On February 11, Postal Savings Bank of China announced that from now until March 13, 2026, at 0:00, it will cease acting as an agent for personal precious metals transactions at the SGE. Customers with open positions or inventory can independently sell or close positions via mobile banking until March 13, 2026, at 0:00. If operations are not completed by then, the bank will forcibly close positions or sell inventory after the market close on March 13.
On February 3, Industrial Bank announced that, due to business development needs, it will close the personal online banking channels for SGE precious metals trading after February 14, 2026. Transactions at branches and via mobile banking will remain open.
In December last year, ICBC strengthened management of agency personal precious metals trading. For customers with no positions, no inventory, and no debts but with remaining funds in their margin accounts, starting December 19, 2022, the bank began bulk transferring the margin account balances to the linked settlement accounts and closed related business functions. CITIC Bank, from November 7, 2025, will also clear long-inactive accounts (with only available funds and no positions).

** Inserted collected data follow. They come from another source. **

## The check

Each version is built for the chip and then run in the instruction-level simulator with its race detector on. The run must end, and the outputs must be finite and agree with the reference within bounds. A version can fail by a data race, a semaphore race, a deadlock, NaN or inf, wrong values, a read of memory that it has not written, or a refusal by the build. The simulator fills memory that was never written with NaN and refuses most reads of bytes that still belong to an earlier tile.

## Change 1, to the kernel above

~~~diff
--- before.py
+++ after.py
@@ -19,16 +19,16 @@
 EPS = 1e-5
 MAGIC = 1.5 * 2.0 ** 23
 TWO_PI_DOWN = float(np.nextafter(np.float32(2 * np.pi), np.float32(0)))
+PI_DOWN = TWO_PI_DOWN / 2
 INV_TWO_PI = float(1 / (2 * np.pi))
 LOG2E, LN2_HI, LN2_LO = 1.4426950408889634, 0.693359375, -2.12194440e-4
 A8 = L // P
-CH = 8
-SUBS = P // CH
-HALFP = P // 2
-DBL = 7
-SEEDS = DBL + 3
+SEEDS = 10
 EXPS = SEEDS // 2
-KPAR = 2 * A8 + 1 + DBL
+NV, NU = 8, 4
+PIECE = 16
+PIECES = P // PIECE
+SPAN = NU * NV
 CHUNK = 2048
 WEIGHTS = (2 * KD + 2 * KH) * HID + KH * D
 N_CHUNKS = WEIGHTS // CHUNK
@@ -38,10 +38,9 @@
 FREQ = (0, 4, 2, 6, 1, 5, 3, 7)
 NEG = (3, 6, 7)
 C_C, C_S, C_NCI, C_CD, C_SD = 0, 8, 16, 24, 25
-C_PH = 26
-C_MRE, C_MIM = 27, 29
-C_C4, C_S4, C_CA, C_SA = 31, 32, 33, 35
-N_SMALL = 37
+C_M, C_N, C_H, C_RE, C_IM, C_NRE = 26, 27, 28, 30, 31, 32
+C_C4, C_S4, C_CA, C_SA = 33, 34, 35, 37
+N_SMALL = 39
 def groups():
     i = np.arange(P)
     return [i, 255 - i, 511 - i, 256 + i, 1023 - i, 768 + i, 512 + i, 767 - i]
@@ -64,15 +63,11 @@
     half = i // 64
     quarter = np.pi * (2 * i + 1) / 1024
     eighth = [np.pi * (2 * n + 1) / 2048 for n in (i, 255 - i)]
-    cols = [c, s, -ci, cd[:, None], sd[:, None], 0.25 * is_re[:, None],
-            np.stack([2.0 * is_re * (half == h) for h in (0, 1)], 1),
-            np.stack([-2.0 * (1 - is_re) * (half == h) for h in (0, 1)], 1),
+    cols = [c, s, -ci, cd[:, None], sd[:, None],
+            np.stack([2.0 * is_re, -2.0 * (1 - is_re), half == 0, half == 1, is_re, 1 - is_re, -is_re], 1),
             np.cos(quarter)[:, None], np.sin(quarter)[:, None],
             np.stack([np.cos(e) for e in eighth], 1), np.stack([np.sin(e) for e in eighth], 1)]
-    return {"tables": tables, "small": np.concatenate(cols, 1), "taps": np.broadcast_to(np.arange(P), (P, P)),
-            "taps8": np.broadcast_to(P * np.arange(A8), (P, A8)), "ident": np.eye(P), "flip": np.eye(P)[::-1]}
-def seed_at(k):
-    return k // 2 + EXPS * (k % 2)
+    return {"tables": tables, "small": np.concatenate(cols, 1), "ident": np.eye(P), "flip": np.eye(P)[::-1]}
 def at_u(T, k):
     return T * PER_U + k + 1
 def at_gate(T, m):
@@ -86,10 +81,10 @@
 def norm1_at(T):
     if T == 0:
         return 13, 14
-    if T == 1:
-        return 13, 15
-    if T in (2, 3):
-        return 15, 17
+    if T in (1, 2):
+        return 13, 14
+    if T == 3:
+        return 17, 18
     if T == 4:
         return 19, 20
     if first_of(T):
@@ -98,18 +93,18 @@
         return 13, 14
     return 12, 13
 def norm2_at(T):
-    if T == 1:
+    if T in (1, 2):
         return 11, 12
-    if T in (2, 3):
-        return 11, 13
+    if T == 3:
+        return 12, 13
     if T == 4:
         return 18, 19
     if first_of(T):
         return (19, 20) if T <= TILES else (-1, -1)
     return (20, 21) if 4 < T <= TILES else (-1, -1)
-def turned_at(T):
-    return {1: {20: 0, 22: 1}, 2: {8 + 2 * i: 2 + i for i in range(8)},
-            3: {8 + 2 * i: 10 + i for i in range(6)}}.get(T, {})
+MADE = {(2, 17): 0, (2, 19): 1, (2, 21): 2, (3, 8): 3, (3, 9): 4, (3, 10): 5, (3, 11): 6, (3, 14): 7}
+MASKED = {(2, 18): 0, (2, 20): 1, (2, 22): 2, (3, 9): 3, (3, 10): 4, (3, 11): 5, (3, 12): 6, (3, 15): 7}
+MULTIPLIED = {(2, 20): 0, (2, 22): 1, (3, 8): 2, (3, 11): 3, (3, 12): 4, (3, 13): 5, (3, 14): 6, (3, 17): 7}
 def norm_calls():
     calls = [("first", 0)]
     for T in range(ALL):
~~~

Xue Hongyan, a special researcher at the Shanghai Finance and Law Research Institute, told Securities Daily that the core drivers pushing the industry to tighten this business are the combined effects of market risk, business cost-effectiveness, and regulatory compliance requirements.

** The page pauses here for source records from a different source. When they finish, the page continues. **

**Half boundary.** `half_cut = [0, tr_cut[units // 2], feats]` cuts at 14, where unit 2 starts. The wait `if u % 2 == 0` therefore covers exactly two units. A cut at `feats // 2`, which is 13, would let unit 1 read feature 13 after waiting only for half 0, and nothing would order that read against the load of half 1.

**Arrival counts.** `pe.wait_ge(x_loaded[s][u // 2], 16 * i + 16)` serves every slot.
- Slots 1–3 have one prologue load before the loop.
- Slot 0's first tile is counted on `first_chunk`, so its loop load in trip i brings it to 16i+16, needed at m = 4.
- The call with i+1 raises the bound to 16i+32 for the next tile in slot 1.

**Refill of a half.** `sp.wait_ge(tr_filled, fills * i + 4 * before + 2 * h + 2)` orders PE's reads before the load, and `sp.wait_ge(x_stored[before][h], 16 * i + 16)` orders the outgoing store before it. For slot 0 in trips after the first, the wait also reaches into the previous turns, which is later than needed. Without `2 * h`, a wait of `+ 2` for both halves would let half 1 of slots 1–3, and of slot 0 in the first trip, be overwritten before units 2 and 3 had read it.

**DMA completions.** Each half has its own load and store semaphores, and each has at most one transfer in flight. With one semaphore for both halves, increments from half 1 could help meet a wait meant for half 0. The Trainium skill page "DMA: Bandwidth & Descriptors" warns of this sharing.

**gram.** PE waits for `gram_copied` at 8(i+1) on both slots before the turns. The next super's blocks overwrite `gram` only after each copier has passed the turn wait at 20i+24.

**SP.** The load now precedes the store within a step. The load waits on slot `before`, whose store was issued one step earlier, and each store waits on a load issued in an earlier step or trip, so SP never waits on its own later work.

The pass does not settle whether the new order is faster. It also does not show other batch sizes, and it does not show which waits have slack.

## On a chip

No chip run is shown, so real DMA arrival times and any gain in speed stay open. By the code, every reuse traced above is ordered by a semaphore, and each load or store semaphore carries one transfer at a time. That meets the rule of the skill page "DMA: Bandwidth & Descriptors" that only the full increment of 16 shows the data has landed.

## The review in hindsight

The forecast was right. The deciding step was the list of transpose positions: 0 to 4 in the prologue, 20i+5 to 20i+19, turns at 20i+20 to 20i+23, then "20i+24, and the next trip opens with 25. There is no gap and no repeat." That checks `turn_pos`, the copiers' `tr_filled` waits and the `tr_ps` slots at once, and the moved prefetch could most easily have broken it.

Regarding market risk, recent significant volatility in precious metals prices, coupled with relatively weak risk control capabilities among individual investors, has heightened the risk of margin calls in extreme market conditions. As a member of the SGE, banks bear the responsibility for clearing and settlement advances, with increasing risk exposure and dispute costs.
From a business value perspective, the commission income from agency precious metals trading is limited, yet banks must invest substantial resources in risk control and compliance management. After the implementation of new tax policies for gold trading in November 2025, banks face additional reporting obligations, further compressing profit margins and prompting reassessment of the business’s value.
Yang Haiping, a researcher at the Shanghai Financial and Legal Research Institute, told Securities Daily that given the current trend of gold prices, high volatility is expected to continue, making the withdrawal of banks from personal precious metals agency business at the SGE a long-term industry trend.
Xue Hongyan believes that future personal precious metals business will feature three main characteristics: a continuous reduction and eventual elimination of trading leverage; high margin requirements becoming the norm; a shift of focus from trading channels to asset allocation services, guiding investors toward rational long-term investment; and ongoing upgrades in customer suitability management with stricter risk assessments.